Philadelphia’s Chinatown falls short of providing a high-quality community space. Other AAPI residents across the city also lack public space.

10th Street Plaza is the only public place in Chinatown where people can convene outdoors and feel connected to Asian culture. (Photo by Yue Wu)

10th Street Plaza is the only public place in Chinatown where people can convene outdoors and feel connected to Asian culture. (Photo by Yue Wu)

The day following the Atlanta-area shootings in March, Philadelphia’s Asian community leaders organized a candlelight vigil in Chinatown to mourn the tragic loss of lives. The event took place at 10th Street Plaza — a small open space located on a pedestrian bridge over the Vine Street Expressway.

More than a hundred people from all over the city packed the tiny plaza with practically no space to maintain physical distance. Throughout the event, community members were surrounded by noise, car exhaust, and fast traffic from three sides of the space and the expressway underneath. Clearly, the 10th Street Plaza was not an ideal space for a social gathering — yet it is the only public place in Chinatown where people could convene outdoors and feel connected to Asian culture.

Mourners gather in Chinatown in the wake of the Atlanta-area shootings
With an undercurrent of solidarity, speakers at a March 2021 Chinatown vigil talked about colonialism, the criminalization of sex work, policing, and immigration policy. (Max Marin/Billy Penn)
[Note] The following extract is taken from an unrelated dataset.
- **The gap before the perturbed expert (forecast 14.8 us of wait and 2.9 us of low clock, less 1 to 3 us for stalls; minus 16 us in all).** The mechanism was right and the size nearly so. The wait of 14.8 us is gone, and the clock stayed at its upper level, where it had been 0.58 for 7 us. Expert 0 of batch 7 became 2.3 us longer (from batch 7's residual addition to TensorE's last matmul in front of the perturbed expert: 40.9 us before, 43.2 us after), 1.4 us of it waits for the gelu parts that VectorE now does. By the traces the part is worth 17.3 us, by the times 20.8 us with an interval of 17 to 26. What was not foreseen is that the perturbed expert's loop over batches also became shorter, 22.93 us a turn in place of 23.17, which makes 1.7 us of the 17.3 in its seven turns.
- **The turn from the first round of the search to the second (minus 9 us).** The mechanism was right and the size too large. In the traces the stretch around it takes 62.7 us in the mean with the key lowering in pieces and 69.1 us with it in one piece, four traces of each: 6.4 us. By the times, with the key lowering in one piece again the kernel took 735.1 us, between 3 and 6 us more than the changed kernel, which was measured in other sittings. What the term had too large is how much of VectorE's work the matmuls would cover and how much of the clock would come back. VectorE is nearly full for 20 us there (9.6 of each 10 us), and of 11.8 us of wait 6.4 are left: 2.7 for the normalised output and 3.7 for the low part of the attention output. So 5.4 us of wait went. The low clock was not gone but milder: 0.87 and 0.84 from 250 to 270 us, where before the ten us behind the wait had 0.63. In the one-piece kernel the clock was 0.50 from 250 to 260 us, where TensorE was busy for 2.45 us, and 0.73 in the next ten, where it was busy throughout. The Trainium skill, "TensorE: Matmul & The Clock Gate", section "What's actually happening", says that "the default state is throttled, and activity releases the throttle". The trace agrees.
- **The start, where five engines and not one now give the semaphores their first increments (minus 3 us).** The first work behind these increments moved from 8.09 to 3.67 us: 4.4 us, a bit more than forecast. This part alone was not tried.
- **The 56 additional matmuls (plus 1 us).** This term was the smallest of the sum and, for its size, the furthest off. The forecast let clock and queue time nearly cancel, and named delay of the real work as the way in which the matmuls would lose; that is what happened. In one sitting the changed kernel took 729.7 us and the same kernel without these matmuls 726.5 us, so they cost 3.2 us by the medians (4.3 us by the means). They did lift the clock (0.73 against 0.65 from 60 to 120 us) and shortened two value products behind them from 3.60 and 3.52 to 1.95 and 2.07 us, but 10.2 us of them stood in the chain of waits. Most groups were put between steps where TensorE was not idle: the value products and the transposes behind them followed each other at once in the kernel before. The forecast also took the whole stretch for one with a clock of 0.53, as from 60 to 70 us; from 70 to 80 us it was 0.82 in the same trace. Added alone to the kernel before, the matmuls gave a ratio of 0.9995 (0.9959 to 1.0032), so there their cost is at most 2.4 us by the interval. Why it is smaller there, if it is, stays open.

The 10th Street Plaza was born out of the Chinatown community’s advocacy against PennDOT’s proposal of the Vine Street Expressway in the 1960s. Community activists requested a widened bridge as one of the remediation measures for better pedestrian crossing along 10th Street, which was Chinatown’s main commercial corridor. Over decades, the community transformed this concrete island in the middle of the river of traffic into a community space. The Chinese-style pergola, stone Foo Dogs, the statue of General Lin, and the koi fish mural established a unique cultural identity for the 10th Street Plaza that no other park in Philadelphia provides. Being a symbol of community activism and resilience, it naturally became a place of unity during the grieving and organizing against anti-Asian hate last month.

As a Chinatown neighborhood planner who helped to improve the Plaza, I am proud of how much we have accomplished. However, I feel sad knowing that we can do more, but only have the 0.15-acre plaza to invest in.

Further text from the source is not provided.